Core Concepts
Reentrancy vulnerabilities in smart contracts have led to significant financial losses, but current detection tools suffer from high false positive rates and limited capability in finding truly exploitable vulnerabilities. This paper proposes BlockWatchdog, a tool that focuses on detecting reentrancy vulnerabilities by identifying attacker contracts that automatically exploit vulnerable contracts.
Abstract
The paper presents an empirical study that analyzes 281 attack incident reports to identify the characteristics of attacker contracts involved in reentrancy attacks. The study reveals three main types of reentrancy attacks: those exploiting the fallback function, those exploiting poor designs when using ERC tokens, and those exploiting user-defined interfaces.
Based on the insights from the empirical study, the authors propose BlockWatchdog, a tool that uses cross-contract static dataflow analysis to detect attacker contracts and the vulnerable contracts they target. BlockWatchdog first decompiles the contract bytecode to extract flow and external call information, then constructs the cross-contract control flow graph (xCFG) and cross-contract call graph (xCG) to perform taint analysis and identify attacker contracts.
The evaluation of BlockWatchdog on a ground-truth dataset of 18 attacker contracts shows a recall of 83.3%. When applied to a large-scale dataset of 421,889 Ethereum contracts, BlockWatchdog identified 113 true positive attacker contracts that targeted 159 victim contracts, leading to the theft of Ether and tokens valued at approximately 908.6 million USD. Only 18 of the 159 victim contracts could be detected by current reentrancy vulnerability detection tools.
Stats
The total financial loss caused by the true positive attacks identified by BlockWatchdog was 908.4 million USD, comprising approximately 840 Ethers (about 1.7 million USD) and tokens worth 906.9 million USD.
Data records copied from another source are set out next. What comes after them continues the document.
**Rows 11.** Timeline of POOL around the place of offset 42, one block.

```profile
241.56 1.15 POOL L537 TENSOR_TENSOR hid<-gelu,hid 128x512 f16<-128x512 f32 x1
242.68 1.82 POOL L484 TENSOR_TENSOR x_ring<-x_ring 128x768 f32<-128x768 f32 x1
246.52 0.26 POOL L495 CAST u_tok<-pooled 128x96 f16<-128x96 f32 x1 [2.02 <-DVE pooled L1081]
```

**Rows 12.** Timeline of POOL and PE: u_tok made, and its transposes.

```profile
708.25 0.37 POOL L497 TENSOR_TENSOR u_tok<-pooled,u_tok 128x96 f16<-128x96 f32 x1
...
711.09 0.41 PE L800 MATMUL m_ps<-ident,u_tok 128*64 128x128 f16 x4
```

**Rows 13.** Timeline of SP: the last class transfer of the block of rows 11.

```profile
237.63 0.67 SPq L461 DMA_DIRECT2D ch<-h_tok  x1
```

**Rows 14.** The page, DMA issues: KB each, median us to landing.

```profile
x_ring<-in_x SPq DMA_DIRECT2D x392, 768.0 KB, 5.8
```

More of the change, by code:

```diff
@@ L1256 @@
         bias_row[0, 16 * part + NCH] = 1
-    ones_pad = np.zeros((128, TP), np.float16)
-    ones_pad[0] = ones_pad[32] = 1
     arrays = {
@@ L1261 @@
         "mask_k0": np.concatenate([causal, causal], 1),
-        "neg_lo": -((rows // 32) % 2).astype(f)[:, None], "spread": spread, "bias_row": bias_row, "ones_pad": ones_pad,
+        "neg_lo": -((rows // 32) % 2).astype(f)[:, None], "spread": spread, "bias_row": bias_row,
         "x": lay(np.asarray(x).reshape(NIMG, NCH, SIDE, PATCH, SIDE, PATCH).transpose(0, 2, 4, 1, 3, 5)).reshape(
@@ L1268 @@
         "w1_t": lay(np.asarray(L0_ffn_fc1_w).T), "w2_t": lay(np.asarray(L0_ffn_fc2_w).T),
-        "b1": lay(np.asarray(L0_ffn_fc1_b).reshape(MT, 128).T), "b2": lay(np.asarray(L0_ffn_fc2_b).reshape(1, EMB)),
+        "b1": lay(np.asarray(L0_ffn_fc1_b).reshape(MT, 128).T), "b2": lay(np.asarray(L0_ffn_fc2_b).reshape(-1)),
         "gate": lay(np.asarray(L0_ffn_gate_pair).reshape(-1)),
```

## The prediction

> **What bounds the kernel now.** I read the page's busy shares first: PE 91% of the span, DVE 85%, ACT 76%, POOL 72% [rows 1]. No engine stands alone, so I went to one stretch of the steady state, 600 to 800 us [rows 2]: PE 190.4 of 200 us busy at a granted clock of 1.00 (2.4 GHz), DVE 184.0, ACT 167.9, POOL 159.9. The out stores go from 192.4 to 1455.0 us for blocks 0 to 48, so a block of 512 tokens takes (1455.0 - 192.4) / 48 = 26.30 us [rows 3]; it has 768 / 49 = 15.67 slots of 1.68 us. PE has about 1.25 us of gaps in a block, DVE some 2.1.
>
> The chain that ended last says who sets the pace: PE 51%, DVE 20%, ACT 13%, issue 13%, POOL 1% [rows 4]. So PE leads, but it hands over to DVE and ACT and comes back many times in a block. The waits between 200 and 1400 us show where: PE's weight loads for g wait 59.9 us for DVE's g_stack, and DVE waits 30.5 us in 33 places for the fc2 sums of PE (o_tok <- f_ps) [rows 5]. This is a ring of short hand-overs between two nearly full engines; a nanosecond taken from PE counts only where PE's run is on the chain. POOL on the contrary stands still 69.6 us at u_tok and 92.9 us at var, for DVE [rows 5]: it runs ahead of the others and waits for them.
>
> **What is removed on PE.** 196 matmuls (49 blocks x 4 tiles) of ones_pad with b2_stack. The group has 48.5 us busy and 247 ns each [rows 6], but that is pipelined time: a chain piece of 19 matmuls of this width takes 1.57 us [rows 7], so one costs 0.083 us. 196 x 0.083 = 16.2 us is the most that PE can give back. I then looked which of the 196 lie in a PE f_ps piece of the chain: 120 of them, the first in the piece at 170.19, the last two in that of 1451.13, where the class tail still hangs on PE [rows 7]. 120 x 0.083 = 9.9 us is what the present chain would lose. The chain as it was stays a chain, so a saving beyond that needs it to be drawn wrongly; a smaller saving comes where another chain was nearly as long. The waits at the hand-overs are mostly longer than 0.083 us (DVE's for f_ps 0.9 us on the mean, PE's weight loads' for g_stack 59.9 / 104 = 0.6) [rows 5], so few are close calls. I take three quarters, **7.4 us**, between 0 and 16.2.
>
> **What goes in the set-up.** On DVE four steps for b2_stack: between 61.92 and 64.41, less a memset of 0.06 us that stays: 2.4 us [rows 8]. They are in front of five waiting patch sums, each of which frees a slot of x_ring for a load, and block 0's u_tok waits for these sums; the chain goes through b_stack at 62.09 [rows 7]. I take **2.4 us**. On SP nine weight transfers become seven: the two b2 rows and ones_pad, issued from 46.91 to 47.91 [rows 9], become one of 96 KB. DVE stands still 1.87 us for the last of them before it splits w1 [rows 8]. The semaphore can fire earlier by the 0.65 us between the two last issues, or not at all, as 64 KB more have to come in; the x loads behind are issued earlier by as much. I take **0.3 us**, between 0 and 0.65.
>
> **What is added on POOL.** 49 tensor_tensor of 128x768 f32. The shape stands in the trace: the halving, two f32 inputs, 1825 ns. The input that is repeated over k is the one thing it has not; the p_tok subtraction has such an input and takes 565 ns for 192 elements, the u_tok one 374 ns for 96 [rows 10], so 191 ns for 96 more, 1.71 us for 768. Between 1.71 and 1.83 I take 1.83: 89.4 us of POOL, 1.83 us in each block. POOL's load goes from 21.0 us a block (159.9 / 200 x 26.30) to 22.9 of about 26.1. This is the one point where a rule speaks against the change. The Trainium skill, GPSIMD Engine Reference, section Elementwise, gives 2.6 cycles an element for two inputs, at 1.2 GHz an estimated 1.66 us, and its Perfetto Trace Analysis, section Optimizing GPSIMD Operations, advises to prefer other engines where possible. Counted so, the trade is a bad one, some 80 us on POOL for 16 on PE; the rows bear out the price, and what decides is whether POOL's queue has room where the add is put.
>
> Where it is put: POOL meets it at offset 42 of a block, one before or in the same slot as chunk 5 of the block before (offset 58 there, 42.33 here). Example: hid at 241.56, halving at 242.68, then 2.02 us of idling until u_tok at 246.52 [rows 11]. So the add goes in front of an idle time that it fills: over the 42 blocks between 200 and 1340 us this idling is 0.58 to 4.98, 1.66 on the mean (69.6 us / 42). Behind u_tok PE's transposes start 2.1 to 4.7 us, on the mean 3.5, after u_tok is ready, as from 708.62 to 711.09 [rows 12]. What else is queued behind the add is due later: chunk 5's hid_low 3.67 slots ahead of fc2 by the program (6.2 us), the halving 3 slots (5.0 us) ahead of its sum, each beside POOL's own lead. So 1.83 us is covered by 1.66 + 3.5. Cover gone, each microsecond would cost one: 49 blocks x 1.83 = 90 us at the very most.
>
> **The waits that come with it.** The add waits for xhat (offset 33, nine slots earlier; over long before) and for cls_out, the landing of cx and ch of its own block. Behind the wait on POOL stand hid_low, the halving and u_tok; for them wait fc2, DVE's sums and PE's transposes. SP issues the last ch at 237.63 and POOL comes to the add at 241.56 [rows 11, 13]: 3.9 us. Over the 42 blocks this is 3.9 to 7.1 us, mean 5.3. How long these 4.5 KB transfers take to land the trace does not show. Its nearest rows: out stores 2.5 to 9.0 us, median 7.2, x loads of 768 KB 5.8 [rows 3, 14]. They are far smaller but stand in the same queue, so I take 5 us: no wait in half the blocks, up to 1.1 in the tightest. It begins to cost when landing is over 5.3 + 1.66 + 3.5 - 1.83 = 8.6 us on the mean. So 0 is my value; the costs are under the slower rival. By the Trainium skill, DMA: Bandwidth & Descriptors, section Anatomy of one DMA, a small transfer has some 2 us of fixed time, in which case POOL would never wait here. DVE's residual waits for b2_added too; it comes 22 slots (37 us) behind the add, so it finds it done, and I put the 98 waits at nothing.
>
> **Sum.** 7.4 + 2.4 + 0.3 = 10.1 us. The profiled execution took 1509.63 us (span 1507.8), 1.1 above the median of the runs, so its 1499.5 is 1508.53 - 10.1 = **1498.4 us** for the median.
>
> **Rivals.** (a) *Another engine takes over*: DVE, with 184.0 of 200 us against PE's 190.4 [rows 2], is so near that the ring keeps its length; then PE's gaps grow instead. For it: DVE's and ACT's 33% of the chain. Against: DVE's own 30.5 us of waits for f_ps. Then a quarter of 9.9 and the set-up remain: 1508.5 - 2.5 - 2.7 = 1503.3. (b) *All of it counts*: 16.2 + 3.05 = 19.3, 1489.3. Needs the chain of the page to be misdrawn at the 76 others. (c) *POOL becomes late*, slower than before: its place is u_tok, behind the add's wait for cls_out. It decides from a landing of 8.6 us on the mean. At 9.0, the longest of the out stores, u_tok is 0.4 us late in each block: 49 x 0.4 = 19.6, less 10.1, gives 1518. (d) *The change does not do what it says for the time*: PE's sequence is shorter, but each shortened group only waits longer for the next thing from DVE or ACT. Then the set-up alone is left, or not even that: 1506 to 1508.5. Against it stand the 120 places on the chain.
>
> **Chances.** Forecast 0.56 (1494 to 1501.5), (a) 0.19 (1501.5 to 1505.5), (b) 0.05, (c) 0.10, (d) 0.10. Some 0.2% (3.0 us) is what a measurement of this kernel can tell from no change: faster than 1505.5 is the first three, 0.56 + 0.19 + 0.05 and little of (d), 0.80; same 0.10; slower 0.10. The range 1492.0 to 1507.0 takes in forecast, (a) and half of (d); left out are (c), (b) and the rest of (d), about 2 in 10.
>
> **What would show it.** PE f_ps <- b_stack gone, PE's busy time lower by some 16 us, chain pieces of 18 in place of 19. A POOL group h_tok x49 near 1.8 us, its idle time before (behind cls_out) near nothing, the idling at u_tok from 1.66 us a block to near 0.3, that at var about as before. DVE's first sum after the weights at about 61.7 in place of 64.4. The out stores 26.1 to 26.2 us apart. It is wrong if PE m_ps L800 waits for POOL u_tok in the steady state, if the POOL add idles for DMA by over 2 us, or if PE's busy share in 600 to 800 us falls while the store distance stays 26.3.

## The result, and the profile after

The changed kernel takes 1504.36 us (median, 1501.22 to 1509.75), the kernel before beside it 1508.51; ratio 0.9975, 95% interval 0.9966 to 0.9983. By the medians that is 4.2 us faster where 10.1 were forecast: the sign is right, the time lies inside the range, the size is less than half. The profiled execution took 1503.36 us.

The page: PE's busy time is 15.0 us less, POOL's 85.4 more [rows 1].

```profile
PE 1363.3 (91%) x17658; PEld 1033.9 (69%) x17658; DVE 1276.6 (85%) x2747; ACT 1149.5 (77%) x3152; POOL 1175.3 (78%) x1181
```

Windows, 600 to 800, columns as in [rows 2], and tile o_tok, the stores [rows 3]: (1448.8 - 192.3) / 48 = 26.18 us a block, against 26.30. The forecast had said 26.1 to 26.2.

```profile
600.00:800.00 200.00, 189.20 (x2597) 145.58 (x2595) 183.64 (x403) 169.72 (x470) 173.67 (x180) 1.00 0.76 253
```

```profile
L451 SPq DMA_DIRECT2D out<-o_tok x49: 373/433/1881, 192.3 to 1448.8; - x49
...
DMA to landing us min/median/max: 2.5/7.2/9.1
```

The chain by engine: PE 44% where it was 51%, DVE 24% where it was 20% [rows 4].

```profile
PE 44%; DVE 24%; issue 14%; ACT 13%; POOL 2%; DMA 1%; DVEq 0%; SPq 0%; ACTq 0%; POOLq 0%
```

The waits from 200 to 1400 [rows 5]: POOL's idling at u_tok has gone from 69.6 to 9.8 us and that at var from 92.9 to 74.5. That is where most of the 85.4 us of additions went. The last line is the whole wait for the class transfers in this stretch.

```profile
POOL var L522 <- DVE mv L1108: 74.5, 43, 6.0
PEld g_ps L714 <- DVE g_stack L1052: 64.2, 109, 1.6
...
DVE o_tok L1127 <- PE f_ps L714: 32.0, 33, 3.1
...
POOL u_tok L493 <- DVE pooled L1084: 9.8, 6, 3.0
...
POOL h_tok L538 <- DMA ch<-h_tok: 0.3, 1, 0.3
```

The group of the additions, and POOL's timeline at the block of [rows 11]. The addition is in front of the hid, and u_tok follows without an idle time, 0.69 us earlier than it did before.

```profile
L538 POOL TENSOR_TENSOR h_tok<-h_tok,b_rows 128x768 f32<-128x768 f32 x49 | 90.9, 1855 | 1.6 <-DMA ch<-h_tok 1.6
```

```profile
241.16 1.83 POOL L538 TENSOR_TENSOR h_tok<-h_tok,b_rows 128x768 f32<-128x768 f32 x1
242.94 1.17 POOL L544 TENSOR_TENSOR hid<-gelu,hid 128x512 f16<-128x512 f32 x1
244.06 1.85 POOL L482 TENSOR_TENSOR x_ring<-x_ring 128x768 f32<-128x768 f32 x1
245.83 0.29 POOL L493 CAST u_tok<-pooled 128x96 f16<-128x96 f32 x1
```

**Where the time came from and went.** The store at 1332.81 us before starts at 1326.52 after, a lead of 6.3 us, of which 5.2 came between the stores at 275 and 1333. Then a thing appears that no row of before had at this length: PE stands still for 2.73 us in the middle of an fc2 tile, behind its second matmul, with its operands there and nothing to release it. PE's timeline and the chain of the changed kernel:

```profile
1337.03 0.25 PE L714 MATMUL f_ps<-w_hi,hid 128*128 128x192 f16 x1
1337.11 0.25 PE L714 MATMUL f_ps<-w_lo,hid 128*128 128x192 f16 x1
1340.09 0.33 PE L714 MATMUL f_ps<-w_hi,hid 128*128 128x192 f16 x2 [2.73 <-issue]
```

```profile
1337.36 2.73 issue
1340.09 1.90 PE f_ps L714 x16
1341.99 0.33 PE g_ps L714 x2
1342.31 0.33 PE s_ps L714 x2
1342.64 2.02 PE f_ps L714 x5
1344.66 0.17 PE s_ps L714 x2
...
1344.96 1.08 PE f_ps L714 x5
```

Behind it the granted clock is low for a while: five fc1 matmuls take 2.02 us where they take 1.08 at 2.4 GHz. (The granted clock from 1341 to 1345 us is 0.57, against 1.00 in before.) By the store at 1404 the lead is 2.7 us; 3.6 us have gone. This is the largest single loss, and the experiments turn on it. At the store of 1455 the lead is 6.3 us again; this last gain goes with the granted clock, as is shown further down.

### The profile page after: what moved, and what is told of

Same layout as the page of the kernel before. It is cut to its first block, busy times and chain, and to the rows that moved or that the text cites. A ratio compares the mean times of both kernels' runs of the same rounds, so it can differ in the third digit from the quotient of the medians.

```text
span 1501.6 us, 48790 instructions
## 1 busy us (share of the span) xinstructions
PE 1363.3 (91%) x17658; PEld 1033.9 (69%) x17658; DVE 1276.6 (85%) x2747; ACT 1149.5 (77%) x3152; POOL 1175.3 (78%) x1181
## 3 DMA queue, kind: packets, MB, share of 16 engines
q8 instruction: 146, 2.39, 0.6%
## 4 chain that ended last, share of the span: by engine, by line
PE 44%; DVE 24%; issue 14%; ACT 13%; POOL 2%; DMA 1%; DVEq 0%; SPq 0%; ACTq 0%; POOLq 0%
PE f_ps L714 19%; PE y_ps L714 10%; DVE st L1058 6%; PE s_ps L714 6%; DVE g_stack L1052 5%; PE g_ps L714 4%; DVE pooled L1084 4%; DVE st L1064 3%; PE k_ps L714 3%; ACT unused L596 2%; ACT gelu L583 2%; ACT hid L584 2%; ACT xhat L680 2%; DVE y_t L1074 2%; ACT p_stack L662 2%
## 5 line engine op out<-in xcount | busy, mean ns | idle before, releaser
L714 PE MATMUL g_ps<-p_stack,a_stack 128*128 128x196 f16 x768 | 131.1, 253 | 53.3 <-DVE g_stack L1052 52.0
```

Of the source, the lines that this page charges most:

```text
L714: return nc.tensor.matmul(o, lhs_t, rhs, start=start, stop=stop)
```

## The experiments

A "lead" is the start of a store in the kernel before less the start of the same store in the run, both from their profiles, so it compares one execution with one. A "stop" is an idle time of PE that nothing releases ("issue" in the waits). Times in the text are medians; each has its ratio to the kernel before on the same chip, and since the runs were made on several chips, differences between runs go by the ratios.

BlockWatchdog identified 40 zero-day attacker contracts and a total of 159 victim contracts targeted by the attacker contracts to perform reentrancy attacks.
Quotes
"Reentrancy, a notorious vulnerability in smart contracts, has led to millions of dollars in financial loss."
"Only 2.68% of contracts with reentrancy vulnerabilities can truly be exploited by hackers, and only 0.4% of the Ethers at stake could be exploited."
"Exploiting reentrancy vulnerabilities requires deploying malicious contracts that initiate callbacks to the victim contract."